Anamnesis Cheerios

“Do this in remembrance of me.”

These are familiar words of Jesus on the night in which he was betrayed. Eating a last supper with his disciples, whether that is the night of the Passover or the night before the Passover, these were the words that Jesus instructed his disciples. But today, as we read them, I believe there to be translation issue. This remembrance is not as though I remembered where I placed my keys, or I remembered that I forgot my wedding anniversary for a second year in a row. In the Greek language, the word to remember a cognitive detail as the examples above is mimnesko (μνημονεύω). In the scriptures we see this understanding of “to remember” being used as Mary sings to God in remembrance of his mercy (Luke 1:54). This type of cognitive, bringing a thought back into the mind, is used throughout the scriptures, except in three cases. There are three times throughout the scriptures that we see the English word “remembrance” that uses a different Greek word. And that word I want to discuss is anamnesis (ἀνάμνησις).
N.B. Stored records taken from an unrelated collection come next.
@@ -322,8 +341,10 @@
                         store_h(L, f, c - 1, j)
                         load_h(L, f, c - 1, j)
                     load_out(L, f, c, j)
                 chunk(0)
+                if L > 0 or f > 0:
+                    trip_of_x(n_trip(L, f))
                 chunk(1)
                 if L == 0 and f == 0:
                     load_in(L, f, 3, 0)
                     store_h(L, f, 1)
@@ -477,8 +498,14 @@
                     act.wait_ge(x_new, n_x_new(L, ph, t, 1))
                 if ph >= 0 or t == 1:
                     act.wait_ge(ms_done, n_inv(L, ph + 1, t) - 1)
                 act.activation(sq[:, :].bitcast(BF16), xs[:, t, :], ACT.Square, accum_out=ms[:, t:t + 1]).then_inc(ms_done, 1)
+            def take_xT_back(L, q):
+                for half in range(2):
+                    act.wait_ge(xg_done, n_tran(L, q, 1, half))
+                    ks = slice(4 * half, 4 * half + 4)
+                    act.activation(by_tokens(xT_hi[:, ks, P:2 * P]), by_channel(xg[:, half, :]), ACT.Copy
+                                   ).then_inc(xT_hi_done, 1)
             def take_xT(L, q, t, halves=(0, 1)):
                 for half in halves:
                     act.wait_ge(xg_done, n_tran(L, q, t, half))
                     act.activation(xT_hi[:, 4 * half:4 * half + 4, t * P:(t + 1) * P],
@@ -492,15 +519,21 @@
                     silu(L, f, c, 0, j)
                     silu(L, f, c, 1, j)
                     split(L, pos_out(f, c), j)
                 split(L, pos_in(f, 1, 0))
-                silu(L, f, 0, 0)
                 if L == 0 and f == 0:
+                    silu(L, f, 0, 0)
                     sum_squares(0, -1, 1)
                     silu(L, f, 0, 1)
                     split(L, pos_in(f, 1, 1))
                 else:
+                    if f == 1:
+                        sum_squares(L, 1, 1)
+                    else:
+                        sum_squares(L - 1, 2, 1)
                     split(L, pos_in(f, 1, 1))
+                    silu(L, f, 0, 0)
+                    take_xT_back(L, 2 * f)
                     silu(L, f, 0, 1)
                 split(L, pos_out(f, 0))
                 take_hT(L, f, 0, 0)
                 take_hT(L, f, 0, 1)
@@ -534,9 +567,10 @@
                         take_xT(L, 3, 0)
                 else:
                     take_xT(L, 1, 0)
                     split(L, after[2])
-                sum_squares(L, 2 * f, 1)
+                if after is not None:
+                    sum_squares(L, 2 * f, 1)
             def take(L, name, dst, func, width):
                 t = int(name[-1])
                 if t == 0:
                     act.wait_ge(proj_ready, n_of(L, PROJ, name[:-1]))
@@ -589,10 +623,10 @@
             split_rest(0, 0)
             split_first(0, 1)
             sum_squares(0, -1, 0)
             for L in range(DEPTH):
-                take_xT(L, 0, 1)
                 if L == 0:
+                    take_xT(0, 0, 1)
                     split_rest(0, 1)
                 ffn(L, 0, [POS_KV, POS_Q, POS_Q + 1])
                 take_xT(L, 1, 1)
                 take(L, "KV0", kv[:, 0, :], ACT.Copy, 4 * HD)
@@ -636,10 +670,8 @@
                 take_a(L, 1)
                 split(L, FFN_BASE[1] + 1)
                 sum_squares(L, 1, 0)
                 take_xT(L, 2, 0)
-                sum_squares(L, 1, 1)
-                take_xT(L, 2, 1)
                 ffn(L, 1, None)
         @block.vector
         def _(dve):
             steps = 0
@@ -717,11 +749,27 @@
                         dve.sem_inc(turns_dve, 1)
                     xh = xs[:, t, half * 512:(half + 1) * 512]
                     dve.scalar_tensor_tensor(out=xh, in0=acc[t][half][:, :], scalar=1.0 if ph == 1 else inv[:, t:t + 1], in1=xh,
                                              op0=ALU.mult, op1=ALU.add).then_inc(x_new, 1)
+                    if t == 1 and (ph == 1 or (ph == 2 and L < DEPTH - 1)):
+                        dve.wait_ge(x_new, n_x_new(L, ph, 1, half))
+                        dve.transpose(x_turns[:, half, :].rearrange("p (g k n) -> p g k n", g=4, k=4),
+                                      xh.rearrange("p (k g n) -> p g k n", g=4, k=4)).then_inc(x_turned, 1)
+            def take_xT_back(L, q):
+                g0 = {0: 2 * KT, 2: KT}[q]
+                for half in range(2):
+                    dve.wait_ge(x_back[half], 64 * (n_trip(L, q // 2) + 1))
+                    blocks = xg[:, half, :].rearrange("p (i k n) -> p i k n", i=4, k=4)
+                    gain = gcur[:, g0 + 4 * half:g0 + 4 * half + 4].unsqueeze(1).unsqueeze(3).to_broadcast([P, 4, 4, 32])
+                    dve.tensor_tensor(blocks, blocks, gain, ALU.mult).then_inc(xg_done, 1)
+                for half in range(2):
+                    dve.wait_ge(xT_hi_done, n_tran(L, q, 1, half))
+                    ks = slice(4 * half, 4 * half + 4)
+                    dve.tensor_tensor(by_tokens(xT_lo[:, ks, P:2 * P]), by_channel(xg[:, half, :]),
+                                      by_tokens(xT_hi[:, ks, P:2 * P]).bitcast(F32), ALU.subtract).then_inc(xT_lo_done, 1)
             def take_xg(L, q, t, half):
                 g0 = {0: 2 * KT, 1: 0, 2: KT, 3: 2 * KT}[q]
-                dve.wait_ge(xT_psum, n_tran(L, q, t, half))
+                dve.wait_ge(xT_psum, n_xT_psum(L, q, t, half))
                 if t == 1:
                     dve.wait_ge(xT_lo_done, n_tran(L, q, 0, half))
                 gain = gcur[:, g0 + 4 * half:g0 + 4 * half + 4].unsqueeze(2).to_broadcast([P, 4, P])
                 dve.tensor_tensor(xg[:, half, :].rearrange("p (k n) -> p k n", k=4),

The only three times it is used, is in reference to the sacrifice that Christ made and is “remembered” in the last supper (Luke 19:22, 1 Corinthians 11:24-25, and Hebrew 10:3).
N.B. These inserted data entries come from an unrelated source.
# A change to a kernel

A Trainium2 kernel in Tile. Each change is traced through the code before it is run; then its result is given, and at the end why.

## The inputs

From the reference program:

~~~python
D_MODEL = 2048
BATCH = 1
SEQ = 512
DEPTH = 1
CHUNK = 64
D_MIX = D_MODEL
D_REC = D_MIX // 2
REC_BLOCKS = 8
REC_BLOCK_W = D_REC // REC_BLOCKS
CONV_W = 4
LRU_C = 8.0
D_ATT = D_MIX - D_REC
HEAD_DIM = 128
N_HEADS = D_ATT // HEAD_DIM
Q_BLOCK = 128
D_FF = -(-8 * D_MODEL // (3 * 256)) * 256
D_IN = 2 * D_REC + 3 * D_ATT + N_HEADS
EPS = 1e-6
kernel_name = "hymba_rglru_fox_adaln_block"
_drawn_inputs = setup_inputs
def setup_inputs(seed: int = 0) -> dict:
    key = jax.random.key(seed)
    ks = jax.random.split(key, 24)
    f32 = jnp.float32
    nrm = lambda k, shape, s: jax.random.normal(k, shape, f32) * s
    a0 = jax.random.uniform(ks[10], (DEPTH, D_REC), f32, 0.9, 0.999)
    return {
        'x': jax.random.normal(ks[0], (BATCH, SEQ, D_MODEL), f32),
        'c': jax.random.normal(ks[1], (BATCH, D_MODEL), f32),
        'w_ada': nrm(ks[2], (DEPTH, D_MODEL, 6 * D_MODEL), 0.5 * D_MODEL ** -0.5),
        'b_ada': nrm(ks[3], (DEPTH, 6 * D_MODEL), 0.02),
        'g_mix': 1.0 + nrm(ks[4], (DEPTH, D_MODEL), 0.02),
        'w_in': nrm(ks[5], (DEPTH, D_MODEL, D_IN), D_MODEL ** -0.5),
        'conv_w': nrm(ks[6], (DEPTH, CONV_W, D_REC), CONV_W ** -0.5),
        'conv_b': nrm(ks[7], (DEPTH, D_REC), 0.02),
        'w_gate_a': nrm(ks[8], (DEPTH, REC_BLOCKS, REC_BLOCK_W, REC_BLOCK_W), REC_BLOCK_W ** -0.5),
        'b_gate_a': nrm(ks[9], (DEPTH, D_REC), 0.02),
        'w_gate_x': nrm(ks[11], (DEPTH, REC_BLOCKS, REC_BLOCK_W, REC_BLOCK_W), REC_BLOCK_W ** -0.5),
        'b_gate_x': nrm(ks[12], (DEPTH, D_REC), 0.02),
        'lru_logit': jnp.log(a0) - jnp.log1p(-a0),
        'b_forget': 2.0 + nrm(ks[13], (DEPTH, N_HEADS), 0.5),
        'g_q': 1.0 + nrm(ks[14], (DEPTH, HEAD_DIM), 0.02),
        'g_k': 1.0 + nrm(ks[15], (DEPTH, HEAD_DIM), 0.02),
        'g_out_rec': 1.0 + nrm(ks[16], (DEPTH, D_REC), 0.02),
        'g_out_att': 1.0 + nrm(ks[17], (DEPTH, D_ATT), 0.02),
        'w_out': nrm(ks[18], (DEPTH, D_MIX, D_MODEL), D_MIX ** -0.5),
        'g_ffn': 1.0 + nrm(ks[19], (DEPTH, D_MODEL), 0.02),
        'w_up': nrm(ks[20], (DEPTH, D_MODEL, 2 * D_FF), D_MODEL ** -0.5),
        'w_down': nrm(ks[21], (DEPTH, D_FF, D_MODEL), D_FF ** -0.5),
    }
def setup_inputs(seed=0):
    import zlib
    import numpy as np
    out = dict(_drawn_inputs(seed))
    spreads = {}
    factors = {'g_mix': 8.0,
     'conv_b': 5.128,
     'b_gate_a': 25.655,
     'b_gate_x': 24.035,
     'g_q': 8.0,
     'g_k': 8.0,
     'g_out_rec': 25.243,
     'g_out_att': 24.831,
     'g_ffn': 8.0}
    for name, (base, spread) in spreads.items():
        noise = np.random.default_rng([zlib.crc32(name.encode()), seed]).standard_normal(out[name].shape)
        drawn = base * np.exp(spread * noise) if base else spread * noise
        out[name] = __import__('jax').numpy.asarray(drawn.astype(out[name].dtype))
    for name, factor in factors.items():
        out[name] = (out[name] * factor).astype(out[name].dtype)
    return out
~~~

Nancy Declaissé-Walford explains it in this way, “Remembering [anamnesis (ἀνάμνησις)] is depicted not simply as ‘bringing to mind,’ but as an active, participatory event, in which God and people somehow mysteriously interact.”[1] In essence, the saving power of that past event (Christ’s death and Resurrection), is present each time the event is “remembered” in the reenactment at the Lord’s Table.[2]
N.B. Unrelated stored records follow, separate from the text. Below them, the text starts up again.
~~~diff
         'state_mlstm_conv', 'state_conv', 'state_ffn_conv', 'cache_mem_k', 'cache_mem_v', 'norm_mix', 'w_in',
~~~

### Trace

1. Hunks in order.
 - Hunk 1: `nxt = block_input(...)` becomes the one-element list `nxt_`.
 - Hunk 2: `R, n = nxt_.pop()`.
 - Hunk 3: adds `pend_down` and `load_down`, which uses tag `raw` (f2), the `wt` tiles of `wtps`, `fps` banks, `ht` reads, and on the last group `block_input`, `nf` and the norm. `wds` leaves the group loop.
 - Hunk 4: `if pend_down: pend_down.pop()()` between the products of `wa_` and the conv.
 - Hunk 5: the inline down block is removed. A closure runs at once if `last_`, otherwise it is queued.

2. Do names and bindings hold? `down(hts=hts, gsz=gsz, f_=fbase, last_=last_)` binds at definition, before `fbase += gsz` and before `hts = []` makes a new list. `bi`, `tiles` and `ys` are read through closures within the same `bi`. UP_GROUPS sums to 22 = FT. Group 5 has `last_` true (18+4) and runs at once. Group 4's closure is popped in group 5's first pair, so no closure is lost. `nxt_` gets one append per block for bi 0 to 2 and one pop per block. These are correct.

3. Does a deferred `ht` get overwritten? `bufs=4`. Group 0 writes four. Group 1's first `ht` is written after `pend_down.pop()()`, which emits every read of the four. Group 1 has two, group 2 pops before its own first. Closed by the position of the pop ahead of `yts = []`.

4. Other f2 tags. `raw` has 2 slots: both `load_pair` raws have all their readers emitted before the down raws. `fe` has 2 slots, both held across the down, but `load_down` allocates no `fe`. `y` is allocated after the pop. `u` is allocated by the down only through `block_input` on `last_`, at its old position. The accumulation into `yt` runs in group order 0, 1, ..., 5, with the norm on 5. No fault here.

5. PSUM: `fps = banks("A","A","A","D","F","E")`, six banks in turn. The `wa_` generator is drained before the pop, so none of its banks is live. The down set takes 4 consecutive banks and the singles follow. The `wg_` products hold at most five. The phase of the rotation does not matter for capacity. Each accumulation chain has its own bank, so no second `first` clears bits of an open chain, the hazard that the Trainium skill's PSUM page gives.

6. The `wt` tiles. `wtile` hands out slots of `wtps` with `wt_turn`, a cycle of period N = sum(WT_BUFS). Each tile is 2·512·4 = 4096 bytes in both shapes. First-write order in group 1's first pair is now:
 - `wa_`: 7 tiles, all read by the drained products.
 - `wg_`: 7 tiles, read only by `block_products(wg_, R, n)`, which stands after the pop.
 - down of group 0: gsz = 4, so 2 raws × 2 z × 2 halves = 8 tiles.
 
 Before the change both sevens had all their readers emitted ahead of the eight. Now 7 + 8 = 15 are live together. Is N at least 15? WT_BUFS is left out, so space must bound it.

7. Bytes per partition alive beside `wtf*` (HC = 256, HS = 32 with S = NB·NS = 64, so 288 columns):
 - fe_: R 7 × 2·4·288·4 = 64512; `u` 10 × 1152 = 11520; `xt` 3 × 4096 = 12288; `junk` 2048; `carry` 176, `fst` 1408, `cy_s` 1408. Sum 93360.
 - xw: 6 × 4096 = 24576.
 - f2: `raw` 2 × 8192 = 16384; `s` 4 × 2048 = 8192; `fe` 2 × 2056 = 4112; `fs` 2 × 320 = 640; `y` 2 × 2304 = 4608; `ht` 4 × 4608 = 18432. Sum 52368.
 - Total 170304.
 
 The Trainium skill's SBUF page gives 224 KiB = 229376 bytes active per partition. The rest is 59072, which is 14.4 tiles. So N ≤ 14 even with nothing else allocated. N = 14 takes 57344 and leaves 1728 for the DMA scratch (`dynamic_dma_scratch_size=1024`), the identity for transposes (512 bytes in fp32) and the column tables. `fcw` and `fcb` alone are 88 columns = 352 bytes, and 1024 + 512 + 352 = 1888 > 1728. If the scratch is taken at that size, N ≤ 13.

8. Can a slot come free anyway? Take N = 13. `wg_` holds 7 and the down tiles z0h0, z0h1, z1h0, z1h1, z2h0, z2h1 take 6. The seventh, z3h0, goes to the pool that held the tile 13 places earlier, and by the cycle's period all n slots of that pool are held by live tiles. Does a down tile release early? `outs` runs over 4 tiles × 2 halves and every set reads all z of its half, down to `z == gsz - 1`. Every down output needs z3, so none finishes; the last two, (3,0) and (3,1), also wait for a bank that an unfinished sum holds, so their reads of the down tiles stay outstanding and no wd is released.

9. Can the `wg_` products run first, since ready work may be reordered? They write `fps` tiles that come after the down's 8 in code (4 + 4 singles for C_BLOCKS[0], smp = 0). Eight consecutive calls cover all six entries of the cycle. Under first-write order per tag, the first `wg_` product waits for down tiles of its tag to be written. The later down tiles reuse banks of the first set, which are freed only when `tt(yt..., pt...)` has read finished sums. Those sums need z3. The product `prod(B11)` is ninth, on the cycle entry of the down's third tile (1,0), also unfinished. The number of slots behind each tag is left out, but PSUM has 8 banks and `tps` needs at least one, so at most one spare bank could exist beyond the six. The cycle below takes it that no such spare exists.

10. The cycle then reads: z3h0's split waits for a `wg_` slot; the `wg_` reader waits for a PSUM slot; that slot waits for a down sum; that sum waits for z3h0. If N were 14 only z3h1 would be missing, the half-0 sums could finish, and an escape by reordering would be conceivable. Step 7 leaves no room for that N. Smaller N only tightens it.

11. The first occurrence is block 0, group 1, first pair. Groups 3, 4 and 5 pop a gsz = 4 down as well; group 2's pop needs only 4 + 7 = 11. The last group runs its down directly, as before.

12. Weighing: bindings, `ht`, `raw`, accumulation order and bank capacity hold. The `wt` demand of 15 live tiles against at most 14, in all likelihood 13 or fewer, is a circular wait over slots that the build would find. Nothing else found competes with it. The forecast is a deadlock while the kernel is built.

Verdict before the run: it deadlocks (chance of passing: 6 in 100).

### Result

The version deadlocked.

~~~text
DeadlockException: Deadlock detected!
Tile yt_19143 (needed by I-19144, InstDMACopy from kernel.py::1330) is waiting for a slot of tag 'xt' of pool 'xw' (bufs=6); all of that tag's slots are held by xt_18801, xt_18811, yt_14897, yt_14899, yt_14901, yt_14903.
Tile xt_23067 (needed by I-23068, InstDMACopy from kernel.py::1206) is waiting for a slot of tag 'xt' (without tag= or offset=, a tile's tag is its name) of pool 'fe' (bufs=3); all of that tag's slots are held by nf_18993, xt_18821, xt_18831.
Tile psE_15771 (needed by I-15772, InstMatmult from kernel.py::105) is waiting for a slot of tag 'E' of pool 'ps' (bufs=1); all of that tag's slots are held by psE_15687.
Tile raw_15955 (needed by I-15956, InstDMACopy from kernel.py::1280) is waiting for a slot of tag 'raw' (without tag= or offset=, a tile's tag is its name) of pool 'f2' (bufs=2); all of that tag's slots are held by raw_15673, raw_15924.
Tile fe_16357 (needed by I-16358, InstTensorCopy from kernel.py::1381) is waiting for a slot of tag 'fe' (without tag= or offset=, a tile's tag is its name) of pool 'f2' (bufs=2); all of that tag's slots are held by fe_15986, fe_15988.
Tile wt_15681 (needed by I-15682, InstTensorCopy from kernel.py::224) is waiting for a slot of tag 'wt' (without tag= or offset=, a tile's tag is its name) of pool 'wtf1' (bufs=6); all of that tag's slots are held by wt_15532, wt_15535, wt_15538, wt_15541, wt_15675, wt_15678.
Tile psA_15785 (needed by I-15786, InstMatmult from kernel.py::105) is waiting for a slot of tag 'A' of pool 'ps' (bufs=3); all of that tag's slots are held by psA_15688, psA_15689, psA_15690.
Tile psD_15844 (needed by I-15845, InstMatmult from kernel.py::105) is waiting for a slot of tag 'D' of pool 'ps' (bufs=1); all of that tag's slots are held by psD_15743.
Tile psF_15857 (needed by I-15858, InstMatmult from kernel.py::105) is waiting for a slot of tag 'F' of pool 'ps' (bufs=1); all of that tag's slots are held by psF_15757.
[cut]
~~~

So what does all of this have to do with Cheerios? Well, the other morning was the first time I had seen this commercial, which according to YouTube is based on a true event. I know, cute, right?! Anyways, as I watched it, the reality of what it was saying hit me. This is a present day example of anamnesis: something in the past that when “remembered” brings with it the power from the past to the present. The past action of the mother having Cheerios with her mother is being remembered in the cognitive memory. This is the example of the type of memory we are all used to. But as her boy reminds her that by having Cheerios with me it is like having breakfast with Nana, that remembrance brings into effect the power of the “remembering” or anamnesis, as if they were having breakfast with Nana right then and there in the present.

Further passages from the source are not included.